Task directions:
Where "rebuilt" occurs in a line of the entries below, copy that line.

Records drawn from a dataset
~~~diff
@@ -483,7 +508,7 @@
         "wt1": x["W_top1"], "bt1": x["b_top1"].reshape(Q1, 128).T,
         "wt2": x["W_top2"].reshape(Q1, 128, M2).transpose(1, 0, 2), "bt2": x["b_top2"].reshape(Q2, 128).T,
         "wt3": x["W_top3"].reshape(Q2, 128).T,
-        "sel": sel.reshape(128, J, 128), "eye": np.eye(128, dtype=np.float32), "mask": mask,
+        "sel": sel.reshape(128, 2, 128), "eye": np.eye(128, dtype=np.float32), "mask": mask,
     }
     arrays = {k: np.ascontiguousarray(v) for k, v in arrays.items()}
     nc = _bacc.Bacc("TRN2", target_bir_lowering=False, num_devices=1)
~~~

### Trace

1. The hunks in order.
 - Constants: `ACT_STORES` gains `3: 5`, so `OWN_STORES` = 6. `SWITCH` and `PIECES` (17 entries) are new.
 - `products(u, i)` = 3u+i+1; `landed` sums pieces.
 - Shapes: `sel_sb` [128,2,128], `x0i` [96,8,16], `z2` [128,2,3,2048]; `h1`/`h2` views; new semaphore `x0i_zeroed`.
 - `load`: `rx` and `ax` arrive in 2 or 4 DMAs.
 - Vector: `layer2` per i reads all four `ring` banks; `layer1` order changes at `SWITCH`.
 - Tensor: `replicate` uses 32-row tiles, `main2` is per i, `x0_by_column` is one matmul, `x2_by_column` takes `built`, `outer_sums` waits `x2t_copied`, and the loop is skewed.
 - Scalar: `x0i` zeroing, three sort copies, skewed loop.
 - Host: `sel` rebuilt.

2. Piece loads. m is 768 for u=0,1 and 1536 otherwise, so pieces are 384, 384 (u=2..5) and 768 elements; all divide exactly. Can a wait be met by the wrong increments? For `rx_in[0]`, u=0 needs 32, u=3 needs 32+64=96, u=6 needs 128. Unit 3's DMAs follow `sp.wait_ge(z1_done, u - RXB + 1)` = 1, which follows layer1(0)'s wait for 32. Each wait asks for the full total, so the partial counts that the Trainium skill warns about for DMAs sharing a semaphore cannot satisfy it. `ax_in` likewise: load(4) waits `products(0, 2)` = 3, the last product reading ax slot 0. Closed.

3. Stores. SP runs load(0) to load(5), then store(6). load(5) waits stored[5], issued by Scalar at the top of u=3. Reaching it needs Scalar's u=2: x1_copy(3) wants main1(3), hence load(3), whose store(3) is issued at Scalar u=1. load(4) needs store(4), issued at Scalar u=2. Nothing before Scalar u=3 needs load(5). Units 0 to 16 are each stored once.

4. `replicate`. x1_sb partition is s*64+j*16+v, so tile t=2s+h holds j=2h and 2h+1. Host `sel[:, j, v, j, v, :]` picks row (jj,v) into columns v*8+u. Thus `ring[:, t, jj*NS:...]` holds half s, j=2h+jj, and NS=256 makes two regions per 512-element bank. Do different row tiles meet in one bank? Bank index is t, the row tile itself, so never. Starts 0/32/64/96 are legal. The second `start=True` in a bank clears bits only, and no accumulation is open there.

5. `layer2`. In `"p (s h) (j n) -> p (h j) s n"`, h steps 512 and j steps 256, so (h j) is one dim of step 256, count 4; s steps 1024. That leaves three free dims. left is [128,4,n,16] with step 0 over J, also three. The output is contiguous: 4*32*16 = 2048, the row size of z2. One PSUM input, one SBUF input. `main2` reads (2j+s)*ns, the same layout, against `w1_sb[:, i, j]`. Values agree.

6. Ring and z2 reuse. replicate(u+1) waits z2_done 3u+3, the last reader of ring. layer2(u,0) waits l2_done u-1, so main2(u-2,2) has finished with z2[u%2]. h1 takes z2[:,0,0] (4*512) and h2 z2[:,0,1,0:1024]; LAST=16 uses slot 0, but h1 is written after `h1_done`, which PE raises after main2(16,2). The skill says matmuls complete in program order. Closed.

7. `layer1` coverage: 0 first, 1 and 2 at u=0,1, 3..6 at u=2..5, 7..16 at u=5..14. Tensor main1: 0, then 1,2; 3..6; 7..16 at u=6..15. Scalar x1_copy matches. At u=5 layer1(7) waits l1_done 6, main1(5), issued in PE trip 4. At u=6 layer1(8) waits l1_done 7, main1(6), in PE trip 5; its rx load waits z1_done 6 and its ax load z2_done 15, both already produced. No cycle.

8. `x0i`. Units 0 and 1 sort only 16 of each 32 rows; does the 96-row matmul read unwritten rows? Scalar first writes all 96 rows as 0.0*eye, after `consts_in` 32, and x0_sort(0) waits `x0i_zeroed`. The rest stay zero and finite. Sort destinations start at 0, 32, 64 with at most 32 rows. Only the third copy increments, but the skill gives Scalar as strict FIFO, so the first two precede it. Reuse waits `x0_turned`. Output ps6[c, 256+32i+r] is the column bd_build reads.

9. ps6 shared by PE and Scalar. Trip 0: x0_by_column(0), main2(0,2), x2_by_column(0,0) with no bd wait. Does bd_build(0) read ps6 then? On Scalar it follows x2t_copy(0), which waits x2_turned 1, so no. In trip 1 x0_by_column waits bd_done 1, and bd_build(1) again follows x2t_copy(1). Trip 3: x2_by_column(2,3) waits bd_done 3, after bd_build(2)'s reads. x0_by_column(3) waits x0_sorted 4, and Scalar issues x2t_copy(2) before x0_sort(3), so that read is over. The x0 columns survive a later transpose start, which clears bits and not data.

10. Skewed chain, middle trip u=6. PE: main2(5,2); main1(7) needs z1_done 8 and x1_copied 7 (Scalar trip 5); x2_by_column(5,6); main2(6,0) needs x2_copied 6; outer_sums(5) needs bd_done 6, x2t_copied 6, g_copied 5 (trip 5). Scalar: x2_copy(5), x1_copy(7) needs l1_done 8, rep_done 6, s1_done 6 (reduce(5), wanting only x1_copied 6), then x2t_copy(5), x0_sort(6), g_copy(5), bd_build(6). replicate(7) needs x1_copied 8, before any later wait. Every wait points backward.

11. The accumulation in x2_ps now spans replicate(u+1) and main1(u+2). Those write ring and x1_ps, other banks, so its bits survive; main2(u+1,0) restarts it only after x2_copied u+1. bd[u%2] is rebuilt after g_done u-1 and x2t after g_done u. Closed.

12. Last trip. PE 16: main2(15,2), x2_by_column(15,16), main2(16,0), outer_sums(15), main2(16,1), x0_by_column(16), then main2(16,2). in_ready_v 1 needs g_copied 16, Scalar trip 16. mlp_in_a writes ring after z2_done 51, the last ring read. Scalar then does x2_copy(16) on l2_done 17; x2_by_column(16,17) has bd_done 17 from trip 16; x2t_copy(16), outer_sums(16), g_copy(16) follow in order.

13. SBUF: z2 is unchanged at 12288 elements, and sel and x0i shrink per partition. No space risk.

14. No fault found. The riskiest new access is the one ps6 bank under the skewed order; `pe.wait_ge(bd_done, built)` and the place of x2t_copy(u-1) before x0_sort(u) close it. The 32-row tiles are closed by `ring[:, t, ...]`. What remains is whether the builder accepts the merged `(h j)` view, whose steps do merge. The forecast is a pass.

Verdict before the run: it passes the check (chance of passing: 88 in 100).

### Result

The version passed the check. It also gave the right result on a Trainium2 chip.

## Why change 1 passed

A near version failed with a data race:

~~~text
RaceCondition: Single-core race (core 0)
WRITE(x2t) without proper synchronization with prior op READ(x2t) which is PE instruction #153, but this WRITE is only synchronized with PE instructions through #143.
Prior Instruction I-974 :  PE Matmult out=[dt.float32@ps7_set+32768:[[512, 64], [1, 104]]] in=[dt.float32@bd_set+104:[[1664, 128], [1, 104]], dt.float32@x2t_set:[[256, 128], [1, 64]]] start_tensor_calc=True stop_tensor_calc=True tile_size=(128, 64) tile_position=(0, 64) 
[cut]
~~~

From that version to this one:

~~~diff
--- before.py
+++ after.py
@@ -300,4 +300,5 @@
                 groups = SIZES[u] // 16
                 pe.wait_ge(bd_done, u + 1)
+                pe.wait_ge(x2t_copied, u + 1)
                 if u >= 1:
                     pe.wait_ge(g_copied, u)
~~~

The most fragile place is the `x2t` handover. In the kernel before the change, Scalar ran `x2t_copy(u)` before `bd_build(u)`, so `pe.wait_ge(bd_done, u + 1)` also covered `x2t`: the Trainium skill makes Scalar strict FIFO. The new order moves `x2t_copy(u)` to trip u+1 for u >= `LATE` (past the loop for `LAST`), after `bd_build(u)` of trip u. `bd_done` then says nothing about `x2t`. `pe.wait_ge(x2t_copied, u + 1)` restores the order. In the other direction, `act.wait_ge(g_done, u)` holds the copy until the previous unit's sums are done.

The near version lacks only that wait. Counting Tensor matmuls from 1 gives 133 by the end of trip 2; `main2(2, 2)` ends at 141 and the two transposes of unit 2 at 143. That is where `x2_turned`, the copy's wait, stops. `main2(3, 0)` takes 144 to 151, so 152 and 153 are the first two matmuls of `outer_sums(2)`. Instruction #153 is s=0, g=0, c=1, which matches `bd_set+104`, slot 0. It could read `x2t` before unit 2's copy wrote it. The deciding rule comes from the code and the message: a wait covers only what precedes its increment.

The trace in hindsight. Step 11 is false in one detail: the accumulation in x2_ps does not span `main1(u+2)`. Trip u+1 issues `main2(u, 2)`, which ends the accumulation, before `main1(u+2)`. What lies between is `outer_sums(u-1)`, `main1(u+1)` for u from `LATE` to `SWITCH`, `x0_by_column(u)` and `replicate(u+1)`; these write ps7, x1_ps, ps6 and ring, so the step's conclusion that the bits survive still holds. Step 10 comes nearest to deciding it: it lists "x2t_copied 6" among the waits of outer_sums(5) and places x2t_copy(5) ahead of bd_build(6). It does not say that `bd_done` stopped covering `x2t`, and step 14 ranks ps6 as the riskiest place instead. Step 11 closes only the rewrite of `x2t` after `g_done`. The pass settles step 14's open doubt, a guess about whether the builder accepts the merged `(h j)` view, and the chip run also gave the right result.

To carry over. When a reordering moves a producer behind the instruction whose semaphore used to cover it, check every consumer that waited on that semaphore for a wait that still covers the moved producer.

The completed task:
 - Host: `sel` rebuilt.
11. The accumulation in x2_ps now spans replicate(u+1) and main1(u+2). Those write ring and x1_ps, other banks, so its bits survive; main2(u+1,0) restarts it only after x2_copied u+1. bd[u%2] is rebuilt after g_done u-1 and x2t after g_done u. Closed.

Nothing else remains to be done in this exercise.